Ritual adat Wagal, bukan hanya deretan upacara, melainkan perjalanan spiritual. Dari “Curu Wina” menyambut pengantin baru dengan sukacita, “Wa’u Wae” yang menyucikan, hingga Misa Syukuran yang menggenapi. Namun, di antara semua itu, ada satu warisan tradisi yang bergemuruh, membelah keheningan dan memukau ribuan pasang mata, yakni Tari Caci.
Rabu, 25 Juni 2025 di halaman rumah adat Kampung Roe, para penari Caci berdiri gagah, seolah mereka adalah reinkarnasi para leluhur yang menjaga tradisi.

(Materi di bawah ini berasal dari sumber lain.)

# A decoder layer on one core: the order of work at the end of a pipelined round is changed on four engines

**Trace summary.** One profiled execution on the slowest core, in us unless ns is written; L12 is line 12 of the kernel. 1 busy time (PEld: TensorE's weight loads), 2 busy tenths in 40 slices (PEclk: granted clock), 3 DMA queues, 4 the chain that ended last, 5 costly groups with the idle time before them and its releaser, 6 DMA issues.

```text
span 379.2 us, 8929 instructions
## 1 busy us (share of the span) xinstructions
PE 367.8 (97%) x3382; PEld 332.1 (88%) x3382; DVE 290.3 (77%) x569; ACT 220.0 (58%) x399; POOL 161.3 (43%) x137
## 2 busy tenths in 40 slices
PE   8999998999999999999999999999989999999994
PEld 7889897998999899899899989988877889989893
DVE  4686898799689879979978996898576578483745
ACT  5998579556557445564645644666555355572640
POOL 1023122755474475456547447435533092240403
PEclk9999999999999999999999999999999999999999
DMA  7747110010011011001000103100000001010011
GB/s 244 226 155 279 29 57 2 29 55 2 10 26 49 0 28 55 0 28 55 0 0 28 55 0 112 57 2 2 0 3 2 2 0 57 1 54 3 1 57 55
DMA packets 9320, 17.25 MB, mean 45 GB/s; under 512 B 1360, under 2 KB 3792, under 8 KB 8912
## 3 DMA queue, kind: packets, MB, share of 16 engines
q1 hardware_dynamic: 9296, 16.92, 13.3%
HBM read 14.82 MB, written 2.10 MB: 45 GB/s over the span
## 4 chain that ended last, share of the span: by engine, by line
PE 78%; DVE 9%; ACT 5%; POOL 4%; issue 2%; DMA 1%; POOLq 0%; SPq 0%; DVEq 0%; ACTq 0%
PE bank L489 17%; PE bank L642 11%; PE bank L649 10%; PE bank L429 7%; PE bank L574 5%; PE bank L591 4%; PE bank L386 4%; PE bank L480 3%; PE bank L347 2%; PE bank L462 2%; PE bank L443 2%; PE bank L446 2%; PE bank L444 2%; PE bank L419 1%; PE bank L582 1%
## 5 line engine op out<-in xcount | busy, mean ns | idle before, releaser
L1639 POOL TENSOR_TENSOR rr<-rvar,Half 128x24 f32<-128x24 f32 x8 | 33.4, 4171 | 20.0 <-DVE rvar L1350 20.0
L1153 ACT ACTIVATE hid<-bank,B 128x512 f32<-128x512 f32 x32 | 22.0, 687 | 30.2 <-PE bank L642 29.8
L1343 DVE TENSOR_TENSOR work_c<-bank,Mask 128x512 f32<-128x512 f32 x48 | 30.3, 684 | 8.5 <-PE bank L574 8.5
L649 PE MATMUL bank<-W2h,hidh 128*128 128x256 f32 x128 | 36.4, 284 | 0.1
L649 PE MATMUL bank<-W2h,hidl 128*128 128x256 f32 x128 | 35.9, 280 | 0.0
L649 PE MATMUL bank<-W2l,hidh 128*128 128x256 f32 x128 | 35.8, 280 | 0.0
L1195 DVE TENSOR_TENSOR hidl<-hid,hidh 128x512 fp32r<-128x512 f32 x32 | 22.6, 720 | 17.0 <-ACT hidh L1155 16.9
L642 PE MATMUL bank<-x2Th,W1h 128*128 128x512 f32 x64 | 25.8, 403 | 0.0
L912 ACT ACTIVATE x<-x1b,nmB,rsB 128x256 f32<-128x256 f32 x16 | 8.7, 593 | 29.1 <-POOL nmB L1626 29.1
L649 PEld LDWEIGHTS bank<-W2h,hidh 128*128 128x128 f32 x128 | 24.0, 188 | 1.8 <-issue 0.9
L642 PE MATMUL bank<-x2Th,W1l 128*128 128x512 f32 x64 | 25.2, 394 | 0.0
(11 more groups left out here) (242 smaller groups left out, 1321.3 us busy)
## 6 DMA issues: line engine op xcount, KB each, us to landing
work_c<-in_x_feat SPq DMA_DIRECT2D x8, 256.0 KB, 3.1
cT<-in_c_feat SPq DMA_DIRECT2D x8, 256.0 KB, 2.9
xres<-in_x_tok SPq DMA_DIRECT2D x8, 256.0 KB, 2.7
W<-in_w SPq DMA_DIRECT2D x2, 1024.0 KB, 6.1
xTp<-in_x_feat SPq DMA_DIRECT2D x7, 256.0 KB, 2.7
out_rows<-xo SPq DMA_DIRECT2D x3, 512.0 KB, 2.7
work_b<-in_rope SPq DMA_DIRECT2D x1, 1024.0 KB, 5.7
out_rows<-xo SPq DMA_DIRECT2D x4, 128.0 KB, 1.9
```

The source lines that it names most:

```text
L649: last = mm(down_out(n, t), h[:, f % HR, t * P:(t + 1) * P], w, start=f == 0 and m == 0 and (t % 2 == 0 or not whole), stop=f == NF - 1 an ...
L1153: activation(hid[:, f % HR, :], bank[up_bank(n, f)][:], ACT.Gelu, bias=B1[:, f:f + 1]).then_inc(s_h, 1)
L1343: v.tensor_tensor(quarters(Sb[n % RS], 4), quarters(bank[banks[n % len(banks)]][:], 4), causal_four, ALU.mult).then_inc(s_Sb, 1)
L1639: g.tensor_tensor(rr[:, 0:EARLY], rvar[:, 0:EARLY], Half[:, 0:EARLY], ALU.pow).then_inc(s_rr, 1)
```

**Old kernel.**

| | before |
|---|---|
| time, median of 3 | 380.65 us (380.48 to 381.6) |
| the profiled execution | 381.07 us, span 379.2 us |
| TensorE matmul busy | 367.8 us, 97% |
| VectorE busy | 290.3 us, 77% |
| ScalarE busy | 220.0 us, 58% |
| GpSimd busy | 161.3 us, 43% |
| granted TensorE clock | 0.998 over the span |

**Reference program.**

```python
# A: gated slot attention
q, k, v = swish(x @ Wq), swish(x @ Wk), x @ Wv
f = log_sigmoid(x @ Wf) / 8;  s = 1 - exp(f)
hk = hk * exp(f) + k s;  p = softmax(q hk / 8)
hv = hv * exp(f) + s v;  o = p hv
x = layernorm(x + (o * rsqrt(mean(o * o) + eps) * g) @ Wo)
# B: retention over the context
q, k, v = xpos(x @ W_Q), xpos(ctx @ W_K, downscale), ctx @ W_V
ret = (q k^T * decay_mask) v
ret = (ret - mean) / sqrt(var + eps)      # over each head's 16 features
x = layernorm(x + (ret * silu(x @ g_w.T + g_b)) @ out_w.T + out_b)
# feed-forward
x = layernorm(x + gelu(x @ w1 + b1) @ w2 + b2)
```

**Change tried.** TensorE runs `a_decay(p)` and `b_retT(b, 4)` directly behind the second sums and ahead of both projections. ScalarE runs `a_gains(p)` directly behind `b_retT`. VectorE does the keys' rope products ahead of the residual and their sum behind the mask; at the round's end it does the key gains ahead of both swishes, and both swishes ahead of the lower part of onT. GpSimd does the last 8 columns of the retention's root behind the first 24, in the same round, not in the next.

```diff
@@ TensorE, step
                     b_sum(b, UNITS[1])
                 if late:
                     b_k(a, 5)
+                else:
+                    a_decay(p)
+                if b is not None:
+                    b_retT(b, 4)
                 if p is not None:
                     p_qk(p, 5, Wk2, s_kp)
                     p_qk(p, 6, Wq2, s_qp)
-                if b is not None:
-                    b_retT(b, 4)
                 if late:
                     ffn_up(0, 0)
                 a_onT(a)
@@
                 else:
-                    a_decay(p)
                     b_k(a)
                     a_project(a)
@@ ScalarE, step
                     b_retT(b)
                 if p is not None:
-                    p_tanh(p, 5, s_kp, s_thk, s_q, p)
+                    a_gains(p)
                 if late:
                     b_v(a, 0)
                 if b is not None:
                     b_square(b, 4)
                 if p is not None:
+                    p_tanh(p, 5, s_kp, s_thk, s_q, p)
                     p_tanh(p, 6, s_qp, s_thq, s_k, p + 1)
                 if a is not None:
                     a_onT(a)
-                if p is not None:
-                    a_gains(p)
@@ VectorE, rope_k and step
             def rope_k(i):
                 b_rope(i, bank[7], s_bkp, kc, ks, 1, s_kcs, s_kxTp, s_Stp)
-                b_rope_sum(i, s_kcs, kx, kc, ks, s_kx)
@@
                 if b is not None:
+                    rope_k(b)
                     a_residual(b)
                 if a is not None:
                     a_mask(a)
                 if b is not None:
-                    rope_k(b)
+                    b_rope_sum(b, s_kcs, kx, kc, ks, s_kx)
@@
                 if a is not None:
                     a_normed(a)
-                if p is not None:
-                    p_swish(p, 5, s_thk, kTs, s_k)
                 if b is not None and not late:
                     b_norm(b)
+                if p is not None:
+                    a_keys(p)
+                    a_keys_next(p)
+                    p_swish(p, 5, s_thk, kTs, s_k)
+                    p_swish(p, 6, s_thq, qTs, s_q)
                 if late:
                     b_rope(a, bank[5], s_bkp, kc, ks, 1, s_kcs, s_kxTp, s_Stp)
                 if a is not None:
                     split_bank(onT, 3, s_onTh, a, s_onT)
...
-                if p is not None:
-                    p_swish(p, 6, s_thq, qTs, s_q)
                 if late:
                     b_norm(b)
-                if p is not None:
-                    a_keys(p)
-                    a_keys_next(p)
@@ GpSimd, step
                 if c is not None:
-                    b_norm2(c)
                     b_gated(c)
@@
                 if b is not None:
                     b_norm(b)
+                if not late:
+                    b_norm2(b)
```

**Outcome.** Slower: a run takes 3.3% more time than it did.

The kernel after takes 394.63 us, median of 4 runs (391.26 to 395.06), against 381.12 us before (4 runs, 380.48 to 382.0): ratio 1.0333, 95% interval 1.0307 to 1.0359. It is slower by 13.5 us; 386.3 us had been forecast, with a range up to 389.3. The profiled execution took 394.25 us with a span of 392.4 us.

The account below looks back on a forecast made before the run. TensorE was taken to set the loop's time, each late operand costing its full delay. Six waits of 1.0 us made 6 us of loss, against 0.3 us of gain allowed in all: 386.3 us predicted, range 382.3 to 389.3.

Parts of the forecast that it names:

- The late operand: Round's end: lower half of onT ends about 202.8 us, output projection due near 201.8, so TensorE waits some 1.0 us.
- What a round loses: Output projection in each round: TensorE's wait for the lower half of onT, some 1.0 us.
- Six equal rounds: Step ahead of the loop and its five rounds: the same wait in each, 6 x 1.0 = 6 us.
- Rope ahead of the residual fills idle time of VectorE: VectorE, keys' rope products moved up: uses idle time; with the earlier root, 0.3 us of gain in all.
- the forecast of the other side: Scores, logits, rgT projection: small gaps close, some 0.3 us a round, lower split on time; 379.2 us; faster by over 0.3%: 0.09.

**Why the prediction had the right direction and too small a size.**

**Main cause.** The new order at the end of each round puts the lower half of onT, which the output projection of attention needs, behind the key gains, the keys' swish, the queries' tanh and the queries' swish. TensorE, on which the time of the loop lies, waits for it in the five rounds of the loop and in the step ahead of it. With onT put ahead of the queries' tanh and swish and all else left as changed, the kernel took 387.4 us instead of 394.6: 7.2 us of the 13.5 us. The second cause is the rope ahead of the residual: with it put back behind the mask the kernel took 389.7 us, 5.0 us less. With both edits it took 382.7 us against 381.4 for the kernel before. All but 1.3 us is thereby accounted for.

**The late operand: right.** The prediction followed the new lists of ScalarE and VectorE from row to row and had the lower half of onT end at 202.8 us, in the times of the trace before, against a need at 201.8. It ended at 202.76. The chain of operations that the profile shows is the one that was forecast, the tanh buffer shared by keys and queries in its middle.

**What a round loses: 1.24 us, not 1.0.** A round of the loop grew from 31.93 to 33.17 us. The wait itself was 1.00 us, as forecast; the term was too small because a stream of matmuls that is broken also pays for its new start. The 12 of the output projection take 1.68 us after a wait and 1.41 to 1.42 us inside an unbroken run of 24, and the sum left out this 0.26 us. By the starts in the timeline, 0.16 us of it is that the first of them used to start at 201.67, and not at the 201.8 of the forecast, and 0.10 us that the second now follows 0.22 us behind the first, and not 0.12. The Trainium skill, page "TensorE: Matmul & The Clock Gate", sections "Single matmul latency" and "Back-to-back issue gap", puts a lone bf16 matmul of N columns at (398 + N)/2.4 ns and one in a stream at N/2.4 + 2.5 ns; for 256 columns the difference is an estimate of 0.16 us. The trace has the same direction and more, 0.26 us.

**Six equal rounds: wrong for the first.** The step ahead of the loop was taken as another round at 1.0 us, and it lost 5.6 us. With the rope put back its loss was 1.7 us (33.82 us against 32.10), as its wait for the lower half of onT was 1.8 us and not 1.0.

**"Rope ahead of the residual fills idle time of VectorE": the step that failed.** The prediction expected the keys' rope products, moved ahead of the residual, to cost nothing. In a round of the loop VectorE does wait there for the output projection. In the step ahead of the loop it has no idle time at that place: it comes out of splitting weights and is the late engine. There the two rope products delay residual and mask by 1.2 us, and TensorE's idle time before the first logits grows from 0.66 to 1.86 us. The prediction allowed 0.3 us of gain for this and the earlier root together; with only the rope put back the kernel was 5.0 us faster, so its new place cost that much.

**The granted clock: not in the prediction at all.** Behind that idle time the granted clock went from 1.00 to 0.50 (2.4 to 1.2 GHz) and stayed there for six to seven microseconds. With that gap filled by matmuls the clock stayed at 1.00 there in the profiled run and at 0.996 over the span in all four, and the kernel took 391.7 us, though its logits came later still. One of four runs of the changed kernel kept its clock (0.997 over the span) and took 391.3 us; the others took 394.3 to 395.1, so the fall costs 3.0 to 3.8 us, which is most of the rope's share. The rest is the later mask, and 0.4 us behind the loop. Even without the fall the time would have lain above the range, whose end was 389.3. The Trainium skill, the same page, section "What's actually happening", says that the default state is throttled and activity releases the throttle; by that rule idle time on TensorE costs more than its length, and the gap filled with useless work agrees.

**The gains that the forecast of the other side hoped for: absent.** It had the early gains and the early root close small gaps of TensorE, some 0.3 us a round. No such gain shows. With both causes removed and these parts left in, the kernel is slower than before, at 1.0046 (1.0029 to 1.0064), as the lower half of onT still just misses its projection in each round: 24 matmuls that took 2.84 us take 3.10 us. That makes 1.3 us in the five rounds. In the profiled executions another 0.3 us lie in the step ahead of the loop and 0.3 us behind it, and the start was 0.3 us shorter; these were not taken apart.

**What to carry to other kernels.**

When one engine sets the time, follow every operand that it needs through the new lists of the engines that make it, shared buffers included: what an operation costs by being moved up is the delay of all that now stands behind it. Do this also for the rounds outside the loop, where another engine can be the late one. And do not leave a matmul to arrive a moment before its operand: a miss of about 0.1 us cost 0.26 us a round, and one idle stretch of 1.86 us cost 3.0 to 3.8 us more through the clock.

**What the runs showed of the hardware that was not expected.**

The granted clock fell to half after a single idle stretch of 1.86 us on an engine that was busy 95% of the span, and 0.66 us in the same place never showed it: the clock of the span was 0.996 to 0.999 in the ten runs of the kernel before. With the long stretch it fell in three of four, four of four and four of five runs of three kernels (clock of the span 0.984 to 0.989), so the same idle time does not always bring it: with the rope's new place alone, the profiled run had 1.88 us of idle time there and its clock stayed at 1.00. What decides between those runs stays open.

Mengenakan busana tradisional yang khas, dengan hiasan kepala menyerupai tanduk kerbau yang menjulang, mereka bukan sekadar penari, melainkan prajurit kehormatan.
Setiap gerakan, setiap lompatan, setiap sabetan cambuk bukan hanya atraksi fisik, melainkan dialog bisu antara keberanian dan sportivitas.
“Ca” dan “Ci” – satu dan uji. Caci adalah duel satu lawan satu, sebuah pertarungan yang melampaui fisik. Perisai “toda” atau “nggiling” menangkis pukulan, sementara cambuk “larik” dari kulit kerbau atau sapi menyambar. “Panggal”, pelindung kepala dari anyaman rotan, menjadi mahkota keberanian.
Di setiap gerakan lincah dan pukulan gesit, tersembunyi kelincahan dan kekuatan para penari, memukau warga setempat dan para pelancong dari jauh.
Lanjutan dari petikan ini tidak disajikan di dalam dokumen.